I have written a application, which uses libpcap to capture packets. But the application can only capture a few packets, the traffic is about several kbps. But the captured traffic will be over 10Mbps if tcpdump is opened. When tcpdump is closed, the captured traffic dropped to several kbps again.
Anyone know why? Thank you very much.

If you're calling pcap_open_live(), you're probably passing 0 as the ''promisc'' argument. If you're calling pcap_create() and pcap_activate(), you're probably not calling pcap_set_promisc() between those calls (or are passing pcap_set_promisc() a ''promisc'' argument of 0).
I.e., you're probably not turning promiscuous mode on, so your machine is only capturing traffic to and from your machine, not other traffic on the network.
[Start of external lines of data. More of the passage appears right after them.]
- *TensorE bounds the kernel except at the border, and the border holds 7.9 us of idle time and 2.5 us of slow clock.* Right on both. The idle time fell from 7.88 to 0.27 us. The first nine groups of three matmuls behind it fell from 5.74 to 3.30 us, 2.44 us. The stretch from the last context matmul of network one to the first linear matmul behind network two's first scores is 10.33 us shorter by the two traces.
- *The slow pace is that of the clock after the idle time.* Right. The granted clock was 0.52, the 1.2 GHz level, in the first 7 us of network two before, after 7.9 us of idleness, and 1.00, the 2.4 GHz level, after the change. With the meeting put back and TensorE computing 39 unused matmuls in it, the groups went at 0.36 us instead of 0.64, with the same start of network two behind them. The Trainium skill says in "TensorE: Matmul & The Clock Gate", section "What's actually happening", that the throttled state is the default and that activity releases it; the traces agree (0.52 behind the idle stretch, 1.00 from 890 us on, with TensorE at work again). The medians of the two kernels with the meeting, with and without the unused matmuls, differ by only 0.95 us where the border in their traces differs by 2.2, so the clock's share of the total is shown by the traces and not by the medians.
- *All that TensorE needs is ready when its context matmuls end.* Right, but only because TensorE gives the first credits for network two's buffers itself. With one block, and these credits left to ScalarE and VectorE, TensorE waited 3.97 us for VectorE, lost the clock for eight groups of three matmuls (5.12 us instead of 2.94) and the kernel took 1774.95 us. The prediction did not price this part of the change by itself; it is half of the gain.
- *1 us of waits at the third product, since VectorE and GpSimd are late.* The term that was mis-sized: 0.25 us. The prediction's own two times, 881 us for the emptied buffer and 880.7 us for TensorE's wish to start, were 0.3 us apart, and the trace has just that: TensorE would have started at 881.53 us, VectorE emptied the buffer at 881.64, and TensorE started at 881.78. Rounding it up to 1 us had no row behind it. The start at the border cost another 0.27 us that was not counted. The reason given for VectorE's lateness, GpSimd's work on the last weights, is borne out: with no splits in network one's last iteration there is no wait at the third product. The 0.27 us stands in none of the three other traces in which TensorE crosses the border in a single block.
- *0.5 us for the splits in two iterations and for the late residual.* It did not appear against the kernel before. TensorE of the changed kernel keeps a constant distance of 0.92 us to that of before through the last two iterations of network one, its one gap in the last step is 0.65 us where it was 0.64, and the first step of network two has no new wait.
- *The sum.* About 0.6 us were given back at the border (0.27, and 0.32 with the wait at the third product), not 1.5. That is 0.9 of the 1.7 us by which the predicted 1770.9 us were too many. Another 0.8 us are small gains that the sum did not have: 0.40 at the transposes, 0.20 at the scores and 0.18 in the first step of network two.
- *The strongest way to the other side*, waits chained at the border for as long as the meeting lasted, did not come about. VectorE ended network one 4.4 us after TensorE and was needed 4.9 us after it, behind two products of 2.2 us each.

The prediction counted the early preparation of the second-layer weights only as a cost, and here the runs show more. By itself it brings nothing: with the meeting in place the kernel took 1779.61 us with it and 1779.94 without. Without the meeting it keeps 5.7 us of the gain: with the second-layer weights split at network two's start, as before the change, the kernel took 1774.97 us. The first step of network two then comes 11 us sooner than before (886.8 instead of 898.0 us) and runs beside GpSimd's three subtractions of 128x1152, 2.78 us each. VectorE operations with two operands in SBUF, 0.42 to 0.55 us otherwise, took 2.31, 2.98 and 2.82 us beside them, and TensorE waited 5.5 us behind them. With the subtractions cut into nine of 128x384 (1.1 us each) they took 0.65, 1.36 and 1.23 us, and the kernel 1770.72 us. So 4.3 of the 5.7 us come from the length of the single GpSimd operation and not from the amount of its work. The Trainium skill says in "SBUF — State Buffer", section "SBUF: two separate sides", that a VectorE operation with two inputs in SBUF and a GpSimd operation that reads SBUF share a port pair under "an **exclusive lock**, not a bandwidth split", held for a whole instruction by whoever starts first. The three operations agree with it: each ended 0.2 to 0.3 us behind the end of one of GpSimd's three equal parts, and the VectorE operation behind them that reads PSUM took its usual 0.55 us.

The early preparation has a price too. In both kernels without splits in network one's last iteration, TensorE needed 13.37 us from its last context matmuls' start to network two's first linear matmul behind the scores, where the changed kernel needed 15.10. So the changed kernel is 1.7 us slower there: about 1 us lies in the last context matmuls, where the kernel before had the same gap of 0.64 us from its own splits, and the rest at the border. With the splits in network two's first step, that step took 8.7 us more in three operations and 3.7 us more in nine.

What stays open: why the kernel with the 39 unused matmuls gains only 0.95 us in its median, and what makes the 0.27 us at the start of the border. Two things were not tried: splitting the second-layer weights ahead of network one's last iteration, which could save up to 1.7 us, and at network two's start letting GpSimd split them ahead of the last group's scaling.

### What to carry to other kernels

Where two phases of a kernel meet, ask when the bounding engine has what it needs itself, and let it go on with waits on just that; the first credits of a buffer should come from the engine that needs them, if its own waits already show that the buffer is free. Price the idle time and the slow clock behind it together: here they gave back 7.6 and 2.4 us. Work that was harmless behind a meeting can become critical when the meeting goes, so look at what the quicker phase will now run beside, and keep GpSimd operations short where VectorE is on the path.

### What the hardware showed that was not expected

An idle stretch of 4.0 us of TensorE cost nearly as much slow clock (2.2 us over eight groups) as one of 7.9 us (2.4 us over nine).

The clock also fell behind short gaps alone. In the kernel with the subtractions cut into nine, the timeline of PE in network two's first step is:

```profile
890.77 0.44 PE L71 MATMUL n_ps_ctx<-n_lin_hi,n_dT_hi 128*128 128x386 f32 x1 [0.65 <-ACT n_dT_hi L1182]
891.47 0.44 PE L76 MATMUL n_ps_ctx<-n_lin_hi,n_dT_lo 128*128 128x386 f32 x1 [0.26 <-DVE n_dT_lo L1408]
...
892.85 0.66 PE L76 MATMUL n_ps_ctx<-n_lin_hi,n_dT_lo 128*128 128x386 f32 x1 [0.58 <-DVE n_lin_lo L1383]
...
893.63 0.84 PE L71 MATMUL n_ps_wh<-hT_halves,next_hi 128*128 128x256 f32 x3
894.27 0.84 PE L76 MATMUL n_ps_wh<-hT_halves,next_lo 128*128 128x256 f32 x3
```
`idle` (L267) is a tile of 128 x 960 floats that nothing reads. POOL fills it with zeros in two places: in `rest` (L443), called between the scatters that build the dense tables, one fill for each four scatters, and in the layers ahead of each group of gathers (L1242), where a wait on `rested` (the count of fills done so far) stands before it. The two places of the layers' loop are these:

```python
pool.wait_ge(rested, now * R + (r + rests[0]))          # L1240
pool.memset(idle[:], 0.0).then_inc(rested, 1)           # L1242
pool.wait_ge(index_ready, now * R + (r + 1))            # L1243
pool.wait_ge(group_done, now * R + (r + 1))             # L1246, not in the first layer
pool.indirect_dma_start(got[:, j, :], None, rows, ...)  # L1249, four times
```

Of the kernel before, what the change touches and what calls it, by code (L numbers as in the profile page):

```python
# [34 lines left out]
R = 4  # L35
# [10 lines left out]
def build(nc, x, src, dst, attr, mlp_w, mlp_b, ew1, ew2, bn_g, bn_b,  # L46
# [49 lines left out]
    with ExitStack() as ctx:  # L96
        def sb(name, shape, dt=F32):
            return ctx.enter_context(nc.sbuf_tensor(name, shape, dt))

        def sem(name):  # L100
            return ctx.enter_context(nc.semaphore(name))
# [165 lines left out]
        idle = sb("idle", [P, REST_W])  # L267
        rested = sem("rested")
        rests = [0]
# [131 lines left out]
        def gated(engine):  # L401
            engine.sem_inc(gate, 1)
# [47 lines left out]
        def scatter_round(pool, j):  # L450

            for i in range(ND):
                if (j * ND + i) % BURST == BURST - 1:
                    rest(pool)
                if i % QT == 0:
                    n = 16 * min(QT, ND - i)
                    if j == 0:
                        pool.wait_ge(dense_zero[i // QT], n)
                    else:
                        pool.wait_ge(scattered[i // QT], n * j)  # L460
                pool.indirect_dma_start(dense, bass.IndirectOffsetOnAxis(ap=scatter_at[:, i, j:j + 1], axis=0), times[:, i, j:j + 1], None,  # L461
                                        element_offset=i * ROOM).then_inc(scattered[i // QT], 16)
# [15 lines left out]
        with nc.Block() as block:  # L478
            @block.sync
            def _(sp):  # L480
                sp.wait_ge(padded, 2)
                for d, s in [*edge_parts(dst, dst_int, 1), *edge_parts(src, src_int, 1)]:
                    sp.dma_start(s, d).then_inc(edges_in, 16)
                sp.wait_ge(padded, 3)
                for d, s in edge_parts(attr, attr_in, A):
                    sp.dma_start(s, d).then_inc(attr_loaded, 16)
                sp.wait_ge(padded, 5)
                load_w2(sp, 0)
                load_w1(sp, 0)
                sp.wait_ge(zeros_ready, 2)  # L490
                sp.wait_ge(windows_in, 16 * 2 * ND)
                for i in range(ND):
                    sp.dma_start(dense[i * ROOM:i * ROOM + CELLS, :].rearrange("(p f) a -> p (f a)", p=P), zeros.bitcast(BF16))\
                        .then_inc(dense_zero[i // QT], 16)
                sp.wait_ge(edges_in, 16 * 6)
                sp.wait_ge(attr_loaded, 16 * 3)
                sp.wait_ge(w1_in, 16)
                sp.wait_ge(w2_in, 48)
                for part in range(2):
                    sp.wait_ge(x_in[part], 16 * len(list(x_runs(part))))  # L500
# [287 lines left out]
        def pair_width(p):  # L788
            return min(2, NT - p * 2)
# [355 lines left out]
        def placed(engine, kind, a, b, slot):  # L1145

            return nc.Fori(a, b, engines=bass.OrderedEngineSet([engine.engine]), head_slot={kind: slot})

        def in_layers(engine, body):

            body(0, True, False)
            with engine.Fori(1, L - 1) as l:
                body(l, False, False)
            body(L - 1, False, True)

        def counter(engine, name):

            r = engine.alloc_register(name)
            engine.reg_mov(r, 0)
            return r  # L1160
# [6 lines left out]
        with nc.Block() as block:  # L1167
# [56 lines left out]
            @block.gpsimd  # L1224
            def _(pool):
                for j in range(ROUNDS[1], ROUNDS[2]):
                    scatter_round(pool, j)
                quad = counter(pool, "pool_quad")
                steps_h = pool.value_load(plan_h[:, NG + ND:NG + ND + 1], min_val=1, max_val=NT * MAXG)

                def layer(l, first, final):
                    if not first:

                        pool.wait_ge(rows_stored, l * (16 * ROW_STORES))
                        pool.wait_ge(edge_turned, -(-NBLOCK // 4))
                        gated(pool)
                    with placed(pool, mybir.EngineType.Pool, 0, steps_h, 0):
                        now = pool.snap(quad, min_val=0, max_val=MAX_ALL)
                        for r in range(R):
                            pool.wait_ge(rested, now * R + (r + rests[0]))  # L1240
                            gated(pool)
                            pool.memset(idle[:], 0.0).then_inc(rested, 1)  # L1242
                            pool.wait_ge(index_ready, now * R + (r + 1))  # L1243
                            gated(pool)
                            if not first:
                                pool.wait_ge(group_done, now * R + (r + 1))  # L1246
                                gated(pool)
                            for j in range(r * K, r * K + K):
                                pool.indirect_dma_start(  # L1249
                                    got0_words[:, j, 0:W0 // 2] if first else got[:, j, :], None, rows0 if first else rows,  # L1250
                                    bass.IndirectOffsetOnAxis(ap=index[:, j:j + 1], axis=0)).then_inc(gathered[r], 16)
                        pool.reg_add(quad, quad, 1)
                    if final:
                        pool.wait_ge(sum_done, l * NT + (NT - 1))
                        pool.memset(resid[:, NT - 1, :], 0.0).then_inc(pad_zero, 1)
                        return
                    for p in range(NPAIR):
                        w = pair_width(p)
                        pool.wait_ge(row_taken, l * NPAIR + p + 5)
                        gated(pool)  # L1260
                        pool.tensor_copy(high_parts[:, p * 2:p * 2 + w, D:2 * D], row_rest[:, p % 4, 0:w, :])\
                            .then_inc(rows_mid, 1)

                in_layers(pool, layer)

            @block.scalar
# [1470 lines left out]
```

Tcpdump, by default, turns promiscuous mode on, so, while it's running, the adapter on which you're capturing, which is probably the same adapter as the one on which tcpdump is capturing, is in promiscuous mode, and you'll see other traffic on your network.

Related

Can I use DPDK as a packet capture module for a network monitoring application?

My passive network monitoring application needs packets to be captured from network interface (at higher packet rates). The packet capture module should be able to call a monitoring function upon capture of each packet (and also write the packet in to pcap file).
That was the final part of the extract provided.